In document La Naturaleza Del Espacio - Milton Santos (página 89-109)

Acontecimientos: los nombres, características, tipología

En el vocabulario corriente, la palabra acontecimiento ha adquirido diferentes acepciones y se utiliza en múltiples sentidos. Y en los diccionarios filosóficos, lo que aquí estamos considerando como acontecimiento aparece, también, con otros nombres.

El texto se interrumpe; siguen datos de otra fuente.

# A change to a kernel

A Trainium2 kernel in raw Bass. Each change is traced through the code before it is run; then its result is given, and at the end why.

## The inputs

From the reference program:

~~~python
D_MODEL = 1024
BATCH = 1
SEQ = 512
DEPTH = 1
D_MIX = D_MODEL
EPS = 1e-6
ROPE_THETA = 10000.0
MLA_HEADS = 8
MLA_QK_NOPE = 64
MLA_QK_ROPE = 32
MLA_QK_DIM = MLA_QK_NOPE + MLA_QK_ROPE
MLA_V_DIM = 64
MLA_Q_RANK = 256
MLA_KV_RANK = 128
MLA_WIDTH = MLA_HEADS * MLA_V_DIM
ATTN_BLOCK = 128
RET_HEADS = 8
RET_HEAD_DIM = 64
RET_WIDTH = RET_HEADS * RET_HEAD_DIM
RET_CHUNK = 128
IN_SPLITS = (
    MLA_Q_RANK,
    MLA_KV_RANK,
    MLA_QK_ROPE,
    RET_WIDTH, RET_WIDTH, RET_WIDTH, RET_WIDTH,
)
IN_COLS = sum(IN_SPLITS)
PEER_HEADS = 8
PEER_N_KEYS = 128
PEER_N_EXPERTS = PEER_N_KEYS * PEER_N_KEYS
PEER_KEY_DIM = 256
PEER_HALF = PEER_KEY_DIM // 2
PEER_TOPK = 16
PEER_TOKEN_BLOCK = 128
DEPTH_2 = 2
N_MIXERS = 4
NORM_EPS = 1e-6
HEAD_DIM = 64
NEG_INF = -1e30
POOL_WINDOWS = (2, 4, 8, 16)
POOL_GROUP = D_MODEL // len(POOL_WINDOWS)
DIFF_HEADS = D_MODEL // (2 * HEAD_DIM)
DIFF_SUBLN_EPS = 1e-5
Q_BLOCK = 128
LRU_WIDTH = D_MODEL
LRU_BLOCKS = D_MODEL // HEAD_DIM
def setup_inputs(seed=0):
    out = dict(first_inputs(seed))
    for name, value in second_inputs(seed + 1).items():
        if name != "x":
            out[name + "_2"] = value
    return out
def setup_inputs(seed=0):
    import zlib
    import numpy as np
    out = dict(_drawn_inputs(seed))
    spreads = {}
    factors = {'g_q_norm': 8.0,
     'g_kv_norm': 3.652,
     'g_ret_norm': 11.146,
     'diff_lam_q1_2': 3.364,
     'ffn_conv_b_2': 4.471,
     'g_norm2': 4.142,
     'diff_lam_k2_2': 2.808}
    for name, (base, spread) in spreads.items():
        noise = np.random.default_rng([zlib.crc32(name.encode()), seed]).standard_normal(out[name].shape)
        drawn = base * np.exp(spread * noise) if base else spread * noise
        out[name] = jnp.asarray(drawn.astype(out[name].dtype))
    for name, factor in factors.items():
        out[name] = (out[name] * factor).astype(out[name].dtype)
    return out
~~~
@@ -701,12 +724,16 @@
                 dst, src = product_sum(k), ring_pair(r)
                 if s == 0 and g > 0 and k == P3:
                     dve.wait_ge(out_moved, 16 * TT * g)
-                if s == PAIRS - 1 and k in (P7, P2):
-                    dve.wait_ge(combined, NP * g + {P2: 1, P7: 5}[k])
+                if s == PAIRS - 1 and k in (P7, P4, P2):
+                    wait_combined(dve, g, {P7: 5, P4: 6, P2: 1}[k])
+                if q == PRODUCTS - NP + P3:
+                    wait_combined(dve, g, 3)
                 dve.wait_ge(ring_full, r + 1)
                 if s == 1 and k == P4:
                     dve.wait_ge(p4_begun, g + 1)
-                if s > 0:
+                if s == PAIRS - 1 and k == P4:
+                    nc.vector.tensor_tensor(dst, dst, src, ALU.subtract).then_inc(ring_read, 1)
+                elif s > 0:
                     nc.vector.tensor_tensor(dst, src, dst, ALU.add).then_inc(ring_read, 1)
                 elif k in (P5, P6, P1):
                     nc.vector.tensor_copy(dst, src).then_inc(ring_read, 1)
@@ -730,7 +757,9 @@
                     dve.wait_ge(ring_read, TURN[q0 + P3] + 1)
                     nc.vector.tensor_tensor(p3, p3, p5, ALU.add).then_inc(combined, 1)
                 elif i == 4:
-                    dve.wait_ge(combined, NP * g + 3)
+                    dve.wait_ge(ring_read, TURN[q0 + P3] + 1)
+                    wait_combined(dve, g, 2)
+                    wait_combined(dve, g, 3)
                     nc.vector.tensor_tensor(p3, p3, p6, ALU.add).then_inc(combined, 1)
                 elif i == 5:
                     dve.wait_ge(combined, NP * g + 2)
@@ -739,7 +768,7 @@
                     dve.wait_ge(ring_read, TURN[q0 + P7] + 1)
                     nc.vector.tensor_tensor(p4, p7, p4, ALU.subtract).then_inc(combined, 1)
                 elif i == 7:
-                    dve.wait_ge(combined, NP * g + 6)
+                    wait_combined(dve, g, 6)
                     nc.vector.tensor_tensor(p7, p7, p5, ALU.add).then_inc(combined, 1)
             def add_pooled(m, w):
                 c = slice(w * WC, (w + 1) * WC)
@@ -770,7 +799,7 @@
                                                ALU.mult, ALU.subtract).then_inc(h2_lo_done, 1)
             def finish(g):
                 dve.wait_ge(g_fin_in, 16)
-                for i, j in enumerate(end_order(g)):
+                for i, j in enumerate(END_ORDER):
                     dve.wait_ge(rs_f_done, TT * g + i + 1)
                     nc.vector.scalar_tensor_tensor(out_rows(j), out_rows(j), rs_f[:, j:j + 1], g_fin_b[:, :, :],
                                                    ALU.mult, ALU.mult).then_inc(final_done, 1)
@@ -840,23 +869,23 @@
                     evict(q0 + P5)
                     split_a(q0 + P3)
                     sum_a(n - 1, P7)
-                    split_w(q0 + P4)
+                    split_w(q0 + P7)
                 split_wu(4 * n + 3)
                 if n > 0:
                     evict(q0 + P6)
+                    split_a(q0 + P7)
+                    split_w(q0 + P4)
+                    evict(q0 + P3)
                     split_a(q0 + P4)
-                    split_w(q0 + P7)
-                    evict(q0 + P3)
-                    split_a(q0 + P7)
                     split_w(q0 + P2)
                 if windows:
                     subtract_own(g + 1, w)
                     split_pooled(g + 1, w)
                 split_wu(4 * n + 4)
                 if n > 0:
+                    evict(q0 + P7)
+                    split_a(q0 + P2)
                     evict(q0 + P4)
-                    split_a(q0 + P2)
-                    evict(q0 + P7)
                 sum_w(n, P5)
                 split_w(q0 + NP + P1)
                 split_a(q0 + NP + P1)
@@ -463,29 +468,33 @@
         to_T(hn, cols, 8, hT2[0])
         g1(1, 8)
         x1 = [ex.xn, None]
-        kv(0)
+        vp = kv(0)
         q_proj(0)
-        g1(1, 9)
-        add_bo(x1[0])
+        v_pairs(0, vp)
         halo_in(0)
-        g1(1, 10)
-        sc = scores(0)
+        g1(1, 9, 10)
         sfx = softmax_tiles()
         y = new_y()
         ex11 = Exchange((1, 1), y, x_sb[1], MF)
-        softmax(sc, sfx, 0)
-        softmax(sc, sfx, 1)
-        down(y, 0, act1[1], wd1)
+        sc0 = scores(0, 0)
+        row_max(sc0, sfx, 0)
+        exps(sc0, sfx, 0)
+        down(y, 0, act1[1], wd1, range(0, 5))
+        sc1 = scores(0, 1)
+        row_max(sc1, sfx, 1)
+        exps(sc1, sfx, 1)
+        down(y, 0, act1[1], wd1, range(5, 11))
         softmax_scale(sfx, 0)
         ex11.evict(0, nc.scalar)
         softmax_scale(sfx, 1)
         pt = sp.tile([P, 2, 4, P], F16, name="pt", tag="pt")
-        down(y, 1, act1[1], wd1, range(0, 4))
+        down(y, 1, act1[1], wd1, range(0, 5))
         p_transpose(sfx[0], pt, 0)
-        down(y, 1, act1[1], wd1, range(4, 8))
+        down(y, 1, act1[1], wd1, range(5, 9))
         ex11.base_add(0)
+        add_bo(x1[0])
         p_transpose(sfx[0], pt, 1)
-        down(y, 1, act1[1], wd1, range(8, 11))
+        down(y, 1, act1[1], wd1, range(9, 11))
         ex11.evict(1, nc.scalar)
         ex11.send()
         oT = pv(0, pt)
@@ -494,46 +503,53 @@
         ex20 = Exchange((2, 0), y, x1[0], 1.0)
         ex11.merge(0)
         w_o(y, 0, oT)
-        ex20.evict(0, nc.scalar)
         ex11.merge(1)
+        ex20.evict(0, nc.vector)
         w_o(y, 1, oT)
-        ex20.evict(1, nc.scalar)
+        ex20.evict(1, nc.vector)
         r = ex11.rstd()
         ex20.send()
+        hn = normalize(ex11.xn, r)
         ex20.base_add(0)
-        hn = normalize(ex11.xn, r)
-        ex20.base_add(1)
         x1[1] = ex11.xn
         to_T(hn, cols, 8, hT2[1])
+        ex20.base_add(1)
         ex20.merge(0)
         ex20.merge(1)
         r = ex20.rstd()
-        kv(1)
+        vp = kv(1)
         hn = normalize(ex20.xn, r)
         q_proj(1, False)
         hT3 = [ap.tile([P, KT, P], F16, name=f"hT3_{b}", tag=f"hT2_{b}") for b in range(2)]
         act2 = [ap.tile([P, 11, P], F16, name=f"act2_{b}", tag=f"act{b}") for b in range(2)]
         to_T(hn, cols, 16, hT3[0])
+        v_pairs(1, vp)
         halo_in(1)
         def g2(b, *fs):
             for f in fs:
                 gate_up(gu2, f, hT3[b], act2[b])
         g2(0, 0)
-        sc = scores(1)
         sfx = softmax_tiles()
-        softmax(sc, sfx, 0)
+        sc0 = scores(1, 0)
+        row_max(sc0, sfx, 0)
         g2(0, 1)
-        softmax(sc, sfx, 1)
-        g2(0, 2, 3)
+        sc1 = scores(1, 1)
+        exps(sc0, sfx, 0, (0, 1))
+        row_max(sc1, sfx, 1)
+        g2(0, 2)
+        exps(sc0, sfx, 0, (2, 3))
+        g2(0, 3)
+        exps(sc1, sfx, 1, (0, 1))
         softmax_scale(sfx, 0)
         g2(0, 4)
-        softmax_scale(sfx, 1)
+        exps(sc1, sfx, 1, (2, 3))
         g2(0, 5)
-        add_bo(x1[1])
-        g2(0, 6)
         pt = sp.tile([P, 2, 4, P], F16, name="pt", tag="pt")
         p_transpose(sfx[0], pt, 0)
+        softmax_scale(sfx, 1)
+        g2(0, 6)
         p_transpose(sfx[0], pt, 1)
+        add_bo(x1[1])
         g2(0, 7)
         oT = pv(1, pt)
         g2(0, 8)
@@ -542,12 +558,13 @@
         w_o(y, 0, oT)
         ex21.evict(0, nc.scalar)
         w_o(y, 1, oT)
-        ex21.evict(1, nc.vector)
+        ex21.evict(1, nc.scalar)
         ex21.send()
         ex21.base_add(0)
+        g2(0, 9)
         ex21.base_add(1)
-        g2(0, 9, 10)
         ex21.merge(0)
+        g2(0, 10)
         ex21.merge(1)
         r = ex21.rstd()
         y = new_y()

Cada autor cualifica el vocablo en el interior de su sistema de ideas. Allí donde Lefebvre escribe la palabra momento, Bachelard habla de instante y Whitehead de ocasión. Para Russell (1948, 1966, p. 289), un hecho resulta de una serie de instantes17.’ Aunque la sinonimia no sea exacta, la construcción de una teoría geográfica del acontecimiento puede utilizar tales vocablos casi indiferentemente. Es preciso, sin embargo, que la teoría geográfica sea enteramente coherente y, de ese modo, atribuya un valor propio a dichos términos.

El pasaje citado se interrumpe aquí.